En 1943, les Höss habitent une maison cossue dotée d’un beau jardin. Sous leurs fenêtres, les barbelés du camp de concentration.
Avant l’image, il y a le son. Les cris d’oiseaux, une fureur métallique, des vocalises venues d’ailleurs. L’écran noir insiste comme dans le préambule du Ruban blanc de Michael Haneke. Dans la salle, des chuchotements s’élèvent pour contrer la gêne. Puis apparaît le soleil éclatant les blondes chevelures tressées et corps à demi-nus de cette famille au bord de l’eau. Si paisible semble l’existence. Le lendemain, après avoir reçu son cadeau d’anniversaire, le père, arborant un uniforme nazi, part au travail. A quelques mètres de là, le contre-champ révèle les miradors d’Auschwitz.
En 2015, le Hongrois László Nemes nous entraînait dans les chambres à gaz en collant sa caméra au plus près de Saul, prisonnier juif du Sonderkommando chargé de les vider. Une épreuve de force. La zone d’intérêt pourrait être son pendant, Jonathan Glazer préférant filmer à l’extérieur sans pour autant taire l’immontrable. Alors que les hommes dissertent sur les améliorations à apporter aux rouages du système, les femmes s’agitent autour des vêtements récupérés et rient de ce diamant retrouvé dans un tube de dentifrice. Devant le miroir, l’impitoyable reine mère endosse un manteau de fourrure qu’elle n’a pas acheté. A part une doublure à recoudre, il est parfait. Dans le rôle, Sandra Hüller glace le sang. Anatomie du mal. Au dehors, les enfants se rafraîchissent dans la piscine alors qu’au loin la fumée du train avance. Une fois en chambre, ils jouent avec des dents. Dans ce paradis cerné par l’enfer, plus personne ne fait attention aux hurlements quotidiens, coups de feu et à cette odeur tenace que les fleurs de l’éden tentent de masquer. Quant à ce bruit de fond issu de la machine génocidaire digérant les corps brûlés, on ne l’entend plus. Ni ignorance, ni déni, mais de l’acceptation.

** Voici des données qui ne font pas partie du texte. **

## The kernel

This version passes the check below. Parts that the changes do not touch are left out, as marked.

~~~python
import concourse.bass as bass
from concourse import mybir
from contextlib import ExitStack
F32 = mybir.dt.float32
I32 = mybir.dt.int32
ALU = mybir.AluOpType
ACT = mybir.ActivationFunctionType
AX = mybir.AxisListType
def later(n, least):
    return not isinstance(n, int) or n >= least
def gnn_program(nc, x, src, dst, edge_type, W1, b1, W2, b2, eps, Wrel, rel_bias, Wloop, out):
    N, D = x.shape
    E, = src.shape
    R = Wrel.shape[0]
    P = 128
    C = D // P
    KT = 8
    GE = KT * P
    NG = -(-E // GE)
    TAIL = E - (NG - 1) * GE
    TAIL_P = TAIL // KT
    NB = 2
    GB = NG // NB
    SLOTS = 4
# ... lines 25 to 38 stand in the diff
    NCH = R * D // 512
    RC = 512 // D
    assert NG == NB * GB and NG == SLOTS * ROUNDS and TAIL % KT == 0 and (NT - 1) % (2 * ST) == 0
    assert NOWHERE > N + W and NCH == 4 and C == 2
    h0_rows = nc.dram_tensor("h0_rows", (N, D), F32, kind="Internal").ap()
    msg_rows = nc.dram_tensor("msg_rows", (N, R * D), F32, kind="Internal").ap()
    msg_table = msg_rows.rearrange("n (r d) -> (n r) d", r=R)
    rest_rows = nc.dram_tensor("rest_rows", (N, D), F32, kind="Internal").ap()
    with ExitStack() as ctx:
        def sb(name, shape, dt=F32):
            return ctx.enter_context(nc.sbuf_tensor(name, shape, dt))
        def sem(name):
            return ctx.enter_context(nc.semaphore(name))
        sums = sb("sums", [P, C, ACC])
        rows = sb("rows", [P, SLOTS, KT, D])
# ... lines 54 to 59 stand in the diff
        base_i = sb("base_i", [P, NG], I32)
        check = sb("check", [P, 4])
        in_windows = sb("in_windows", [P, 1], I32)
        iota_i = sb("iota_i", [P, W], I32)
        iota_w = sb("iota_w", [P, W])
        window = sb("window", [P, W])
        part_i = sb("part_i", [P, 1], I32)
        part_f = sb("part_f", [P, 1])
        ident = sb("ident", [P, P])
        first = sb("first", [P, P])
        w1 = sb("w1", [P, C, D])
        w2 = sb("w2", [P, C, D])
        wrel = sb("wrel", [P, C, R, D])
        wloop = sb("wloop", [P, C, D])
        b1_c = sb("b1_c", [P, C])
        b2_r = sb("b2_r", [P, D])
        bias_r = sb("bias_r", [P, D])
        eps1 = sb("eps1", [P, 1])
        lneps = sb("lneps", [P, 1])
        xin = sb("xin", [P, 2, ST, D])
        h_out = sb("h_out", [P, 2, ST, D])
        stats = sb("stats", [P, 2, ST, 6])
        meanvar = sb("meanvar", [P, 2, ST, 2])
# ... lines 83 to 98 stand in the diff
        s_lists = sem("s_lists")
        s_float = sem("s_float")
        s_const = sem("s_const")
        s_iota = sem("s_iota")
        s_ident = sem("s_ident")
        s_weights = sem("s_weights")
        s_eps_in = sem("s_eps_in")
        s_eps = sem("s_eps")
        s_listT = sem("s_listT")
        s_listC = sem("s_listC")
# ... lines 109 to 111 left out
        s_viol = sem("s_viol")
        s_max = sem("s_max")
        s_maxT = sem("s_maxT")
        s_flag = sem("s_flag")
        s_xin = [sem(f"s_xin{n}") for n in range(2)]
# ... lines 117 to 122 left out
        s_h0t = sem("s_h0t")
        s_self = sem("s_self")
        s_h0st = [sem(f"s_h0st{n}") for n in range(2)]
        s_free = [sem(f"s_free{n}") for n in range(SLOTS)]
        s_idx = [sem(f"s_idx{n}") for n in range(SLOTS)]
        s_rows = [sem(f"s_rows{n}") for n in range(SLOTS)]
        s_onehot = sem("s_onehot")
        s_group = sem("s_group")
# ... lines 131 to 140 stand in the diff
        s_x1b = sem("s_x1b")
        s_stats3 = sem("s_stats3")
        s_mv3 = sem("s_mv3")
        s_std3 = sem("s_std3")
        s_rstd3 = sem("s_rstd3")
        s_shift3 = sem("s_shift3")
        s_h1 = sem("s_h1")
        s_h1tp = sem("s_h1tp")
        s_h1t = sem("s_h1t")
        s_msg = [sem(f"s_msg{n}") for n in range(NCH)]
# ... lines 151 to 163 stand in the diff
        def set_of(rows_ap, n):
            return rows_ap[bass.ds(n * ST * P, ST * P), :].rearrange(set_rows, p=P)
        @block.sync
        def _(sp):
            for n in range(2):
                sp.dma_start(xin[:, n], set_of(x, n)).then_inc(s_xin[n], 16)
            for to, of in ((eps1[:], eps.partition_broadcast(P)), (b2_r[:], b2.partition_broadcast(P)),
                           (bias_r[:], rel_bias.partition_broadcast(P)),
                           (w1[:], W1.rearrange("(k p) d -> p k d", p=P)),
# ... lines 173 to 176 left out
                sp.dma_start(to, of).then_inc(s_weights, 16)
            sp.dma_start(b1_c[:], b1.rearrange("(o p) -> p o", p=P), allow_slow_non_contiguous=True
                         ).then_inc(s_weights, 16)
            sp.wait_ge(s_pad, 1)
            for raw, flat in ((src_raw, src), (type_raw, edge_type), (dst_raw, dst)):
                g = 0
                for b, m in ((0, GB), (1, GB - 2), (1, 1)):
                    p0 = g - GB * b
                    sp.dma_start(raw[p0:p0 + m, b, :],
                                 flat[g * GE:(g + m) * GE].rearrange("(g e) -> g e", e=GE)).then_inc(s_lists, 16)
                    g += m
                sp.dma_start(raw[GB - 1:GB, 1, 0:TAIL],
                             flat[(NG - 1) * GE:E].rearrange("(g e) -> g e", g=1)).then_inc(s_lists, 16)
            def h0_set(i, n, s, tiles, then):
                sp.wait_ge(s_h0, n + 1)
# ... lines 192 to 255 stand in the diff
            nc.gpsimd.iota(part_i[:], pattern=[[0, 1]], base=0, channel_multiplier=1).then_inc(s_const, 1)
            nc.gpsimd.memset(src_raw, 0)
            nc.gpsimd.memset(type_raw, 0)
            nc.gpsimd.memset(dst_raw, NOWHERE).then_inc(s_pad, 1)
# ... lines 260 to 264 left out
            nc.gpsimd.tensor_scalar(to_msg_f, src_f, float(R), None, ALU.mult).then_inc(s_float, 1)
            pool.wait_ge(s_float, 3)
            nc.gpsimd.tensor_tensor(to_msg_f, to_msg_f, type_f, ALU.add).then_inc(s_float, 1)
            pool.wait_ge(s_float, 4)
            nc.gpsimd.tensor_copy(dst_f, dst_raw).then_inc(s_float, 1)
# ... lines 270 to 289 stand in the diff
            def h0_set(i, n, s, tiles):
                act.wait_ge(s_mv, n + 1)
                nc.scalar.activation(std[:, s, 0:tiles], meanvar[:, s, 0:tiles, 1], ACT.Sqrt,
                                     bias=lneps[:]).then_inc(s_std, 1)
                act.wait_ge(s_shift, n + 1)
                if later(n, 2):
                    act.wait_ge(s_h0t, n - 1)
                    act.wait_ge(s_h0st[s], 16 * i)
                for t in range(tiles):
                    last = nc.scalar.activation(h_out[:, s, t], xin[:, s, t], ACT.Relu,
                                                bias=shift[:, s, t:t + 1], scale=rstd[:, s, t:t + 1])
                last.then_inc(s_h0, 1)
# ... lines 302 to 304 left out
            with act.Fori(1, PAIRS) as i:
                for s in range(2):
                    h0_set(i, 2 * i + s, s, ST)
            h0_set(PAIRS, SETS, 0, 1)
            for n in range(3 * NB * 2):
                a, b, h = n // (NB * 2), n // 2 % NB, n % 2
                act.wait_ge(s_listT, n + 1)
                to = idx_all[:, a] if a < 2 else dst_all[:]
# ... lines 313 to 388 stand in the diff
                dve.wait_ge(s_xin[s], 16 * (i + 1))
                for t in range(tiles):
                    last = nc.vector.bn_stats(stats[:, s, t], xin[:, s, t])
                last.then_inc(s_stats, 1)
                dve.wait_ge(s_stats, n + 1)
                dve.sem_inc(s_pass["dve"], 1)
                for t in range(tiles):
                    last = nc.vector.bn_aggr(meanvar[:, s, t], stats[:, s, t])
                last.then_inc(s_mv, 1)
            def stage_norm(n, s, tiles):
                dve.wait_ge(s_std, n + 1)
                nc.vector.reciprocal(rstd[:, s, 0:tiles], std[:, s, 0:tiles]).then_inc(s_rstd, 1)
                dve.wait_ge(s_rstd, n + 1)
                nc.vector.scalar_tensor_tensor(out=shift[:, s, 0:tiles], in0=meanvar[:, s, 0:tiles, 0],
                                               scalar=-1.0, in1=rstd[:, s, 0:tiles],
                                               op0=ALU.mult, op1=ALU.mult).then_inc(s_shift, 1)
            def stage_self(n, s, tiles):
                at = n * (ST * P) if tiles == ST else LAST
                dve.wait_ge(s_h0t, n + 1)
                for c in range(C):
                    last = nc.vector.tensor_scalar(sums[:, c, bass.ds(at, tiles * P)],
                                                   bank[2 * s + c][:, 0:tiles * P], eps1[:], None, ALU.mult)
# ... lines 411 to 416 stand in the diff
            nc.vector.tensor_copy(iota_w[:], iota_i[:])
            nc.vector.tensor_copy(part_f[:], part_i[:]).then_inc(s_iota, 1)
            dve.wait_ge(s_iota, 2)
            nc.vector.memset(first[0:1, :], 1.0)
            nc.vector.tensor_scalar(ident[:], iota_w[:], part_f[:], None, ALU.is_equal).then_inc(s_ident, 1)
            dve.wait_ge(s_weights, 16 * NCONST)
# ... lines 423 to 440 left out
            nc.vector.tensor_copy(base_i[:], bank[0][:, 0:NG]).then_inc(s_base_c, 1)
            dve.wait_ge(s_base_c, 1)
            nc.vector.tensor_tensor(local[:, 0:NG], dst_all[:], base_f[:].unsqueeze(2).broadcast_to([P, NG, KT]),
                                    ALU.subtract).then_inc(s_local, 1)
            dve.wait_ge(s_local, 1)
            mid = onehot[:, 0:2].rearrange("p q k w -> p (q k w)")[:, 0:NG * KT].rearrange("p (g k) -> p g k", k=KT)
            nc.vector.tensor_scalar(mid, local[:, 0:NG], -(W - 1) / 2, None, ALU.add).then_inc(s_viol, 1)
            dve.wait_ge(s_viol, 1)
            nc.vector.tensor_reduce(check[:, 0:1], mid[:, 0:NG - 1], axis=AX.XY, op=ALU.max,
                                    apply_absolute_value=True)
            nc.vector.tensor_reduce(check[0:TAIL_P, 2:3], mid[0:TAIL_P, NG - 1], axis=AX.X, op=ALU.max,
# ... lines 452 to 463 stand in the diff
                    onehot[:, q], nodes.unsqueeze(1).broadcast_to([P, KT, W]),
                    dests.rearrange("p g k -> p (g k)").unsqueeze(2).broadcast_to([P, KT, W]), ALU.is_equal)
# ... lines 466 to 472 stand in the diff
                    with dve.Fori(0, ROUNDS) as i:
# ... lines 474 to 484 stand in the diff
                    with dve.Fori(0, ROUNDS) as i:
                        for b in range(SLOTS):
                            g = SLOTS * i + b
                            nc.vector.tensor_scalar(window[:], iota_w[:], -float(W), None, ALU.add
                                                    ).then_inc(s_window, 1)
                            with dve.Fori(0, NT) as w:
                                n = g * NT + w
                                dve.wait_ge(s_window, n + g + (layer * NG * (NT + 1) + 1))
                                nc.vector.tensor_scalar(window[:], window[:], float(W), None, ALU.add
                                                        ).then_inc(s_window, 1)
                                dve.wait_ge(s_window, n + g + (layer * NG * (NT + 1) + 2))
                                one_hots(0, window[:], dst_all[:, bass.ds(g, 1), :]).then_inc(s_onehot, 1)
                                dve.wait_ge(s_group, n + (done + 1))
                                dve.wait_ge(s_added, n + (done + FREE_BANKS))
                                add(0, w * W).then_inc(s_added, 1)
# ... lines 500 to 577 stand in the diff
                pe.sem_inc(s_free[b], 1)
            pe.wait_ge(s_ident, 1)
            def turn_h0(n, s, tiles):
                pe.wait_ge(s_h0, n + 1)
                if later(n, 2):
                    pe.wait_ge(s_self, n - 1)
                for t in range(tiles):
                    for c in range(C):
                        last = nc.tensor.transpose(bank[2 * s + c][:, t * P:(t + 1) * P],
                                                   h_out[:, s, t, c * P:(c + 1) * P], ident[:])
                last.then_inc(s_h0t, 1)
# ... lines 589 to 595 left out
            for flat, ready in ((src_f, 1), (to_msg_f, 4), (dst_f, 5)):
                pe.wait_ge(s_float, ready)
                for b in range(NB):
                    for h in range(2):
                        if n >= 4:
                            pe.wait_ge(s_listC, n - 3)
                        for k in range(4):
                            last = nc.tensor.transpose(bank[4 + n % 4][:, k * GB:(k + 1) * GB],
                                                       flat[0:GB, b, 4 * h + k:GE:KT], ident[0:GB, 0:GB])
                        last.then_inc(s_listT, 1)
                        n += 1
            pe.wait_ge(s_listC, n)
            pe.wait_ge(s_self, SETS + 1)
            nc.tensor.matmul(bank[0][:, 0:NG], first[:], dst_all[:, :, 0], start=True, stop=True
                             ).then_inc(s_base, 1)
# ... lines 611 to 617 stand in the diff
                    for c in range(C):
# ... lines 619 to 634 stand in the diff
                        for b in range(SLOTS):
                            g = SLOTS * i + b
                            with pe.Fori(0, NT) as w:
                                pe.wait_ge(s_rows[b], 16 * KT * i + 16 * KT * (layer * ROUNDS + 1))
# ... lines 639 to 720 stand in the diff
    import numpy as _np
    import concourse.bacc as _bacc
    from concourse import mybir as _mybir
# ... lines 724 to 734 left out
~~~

Soit l’impossibilité de représenter la Shoah au cinéma. Des plans fixes d’une froideur extrême marque la distance afin d’éviter toute empathie envers les bourreaux face à des victimes que l’on ne verra jamais. Les seules larmes coulées sont celles du bébé et l’unique « Je t’aime » prononcé s’adresse à un cheval. En caméra thermique, effet plutôt superfétatoire, on nous raconte l’histoire d’une petite résistante. Après avoir enfourné la sorcière, Gretel sème des pommes avec l’espoir de ravitailler ceux qui vont crever.
Dans ce contexte, les détails les plus anodins soulignent l’horreur de la situation. Ce sont ces rideaux que l’on n’a pas pu obtenir aux enchères, ces cendres que l’on dépose au pied des plantes pour les embellir, cette jeune Juive qui doit écarter les jambes. Le malaise se ressent, hérisse le poil et tord l’estomac. Jusqu’au vomissement qui souillera les marches du quartier général…
Sur un fil, le réalisateur tisse un lien audacieux avec le présent rappelant que la banalité de l’indifférence n’est jamais loin de nous. Astiquée, Auschwitz est une nécropole aujourd’hui devenue lieu de mémoire prisé des touristes.